My previous post about MagLev and the planning of the next Ruby shootout received a lot of attention. MagLev’s speed claims have been subject to a lot of skepticism, and many believe that these impressive figures are due to a combination of clever optimization for trivial tests and incompleteness. The skepticism is understandable. There have been very bright people working on alternative VMs for years, and this new product shows up after only 3 months, and claims to be way faster than anything seen before.
Except, that it’s not entirely new. What makes the fact that they may be onto something and develop a faster implementation credible, is that they are leveraging decades worth of Smalltalk experience, where the Smalltalk VMs underwent similar development challenges. Ruby and Smalltalk are family, there is not inherent reason why Ruby has to be dramatically slower than certain Smalltalk implementations. Parsing and compiling Ruby code into “smalltalk-ish” bytecode is not the hardest thing to do. So, from a certain prospective, MagLev is 30 years old, not 3 months old. I’m enthusiastic about the VM because I think MagLev is promising, but don’t let people tell you that I’m naive. Despite the fact that MagLev is incomplete, I want to challenge it so that we verify and clarify what kind of speed improvements are really offered at this stage. Let’s investigate how.
One very valid point that was raised by several people both in my comment section and on Slashdot, is the fact that many of the benchmarks that have been employed so far are not very useful. Some of them are meaningless, not because of the usual “micro-benchmark must be taken with a grain of salt” sound logic, but rather because they offer an opportunity for VMs to optimize them out. When a lazy/smart VM realizes that a given loop doesn’t produce any results which will be used in some way, it’ll just skip it, giving us the impression of being many, many times faster than the standard Ruby 1.8 implementation by Matz et al.
In the real world, when that loop has to do something meaningful and the results of the computation have to be printed on the screen, that impressive performance is nowhere to be seen. So far this set of tests, which were employed by Yarv for testing its own progress, have also been used to compare different implementations (and these benchmarks can be found in Rubinius’ repository as well). This was the easy thing to do, but if we’re going to get serious about it, we need to produce a better set of benchmarks, especially when the current ones question both Yarv and MagLev’s impressive results.

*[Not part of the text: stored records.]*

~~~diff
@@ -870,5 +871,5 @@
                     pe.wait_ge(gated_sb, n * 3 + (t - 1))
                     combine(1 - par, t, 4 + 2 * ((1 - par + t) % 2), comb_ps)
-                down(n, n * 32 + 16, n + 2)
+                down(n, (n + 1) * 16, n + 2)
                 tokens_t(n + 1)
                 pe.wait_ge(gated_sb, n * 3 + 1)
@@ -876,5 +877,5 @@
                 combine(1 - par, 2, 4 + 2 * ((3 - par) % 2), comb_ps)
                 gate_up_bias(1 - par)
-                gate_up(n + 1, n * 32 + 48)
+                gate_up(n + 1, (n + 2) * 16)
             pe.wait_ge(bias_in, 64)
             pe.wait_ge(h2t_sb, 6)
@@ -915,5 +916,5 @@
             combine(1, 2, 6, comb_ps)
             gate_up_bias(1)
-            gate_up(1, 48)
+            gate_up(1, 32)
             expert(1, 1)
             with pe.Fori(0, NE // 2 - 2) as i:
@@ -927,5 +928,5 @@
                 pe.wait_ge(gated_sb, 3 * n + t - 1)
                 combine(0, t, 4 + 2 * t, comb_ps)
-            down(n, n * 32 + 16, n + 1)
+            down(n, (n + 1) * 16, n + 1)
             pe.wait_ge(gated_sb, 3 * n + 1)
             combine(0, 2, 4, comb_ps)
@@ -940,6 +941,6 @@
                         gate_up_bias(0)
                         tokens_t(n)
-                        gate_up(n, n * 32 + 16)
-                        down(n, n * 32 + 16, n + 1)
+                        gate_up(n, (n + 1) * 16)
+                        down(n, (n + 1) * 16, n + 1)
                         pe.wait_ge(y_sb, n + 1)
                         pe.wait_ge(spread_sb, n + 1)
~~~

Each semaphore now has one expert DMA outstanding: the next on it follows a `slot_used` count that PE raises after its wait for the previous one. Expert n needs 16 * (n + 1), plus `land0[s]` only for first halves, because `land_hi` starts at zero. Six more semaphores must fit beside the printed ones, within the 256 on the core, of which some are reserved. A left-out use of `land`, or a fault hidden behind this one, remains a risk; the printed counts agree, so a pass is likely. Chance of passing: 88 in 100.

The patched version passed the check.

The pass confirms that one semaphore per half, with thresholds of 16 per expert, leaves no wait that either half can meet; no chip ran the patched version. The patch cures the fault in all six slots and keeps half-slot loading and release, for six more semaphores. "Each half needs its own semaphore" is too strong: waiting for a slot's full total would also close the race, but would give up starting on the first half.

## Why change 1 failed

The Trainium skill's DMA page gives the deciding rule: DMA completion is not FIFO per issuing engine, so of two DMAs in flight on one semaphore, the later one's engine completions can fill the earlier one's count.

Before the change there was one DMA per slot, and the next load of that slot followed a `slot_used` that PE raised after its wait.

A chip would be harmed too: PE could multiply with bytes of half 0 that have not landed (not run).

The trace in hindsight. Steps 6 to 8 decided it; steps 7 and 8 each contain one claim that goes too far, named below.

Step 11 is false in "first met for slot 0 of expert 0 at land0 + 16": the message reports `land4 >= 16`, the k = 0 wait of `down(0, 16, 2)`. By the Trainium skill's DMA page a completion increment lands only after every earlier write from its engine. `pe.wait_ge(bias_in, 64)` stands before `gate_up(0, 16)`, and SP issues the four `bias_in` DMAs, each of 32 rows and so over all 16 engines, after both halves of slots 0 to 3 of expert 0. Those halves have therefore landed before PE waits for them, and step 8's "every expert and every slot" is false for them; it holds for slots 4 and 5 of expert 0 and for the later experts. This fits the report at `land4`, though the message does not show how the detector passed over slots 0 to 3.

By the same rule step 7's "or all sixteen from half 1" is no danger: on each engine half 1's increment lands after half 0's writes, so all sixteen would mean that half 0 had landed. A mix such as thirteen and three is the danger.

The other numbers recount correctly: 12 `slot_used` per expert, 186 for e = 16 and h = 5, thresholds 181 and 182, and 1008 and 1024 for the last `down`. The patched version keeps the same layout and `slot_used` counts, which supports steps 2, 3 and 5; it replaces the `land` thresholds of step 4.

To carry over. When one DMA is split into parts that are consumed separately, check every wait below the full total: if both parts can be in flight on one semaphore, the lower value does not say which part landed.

In the long run, it would be good to come up with some serious benchmarks based on AST nodes in order to test each of Ruby’s features. We can work on that, but let’s get started with some “beefed up” micro-benchmarks for the imminent shootout. In one of my comments I wrongly called the Yarv tests “standard”. That was unfortunate wording, because there are no “standard” benchmarks that we can rely on even minimally in the Ruby community. Let’s fix that.
I created an empty project on GitHub, called Ruby Benchmark Suite. This project will hold a set of benchmarks that VM implementers can use to monitor their own progresses and that I can use to run periodical shootouts between all of the major implementations.
I also created a Lighthouse project, so that we can have some support for communication and project management. For on going discussion about the project, I created a public Google Group which I invite you to join, if you’re interested in helping out. I’d like to see VM implementers get involved with this, in order to make it a set of reasonable, standard benchmarks that we can all agree upon.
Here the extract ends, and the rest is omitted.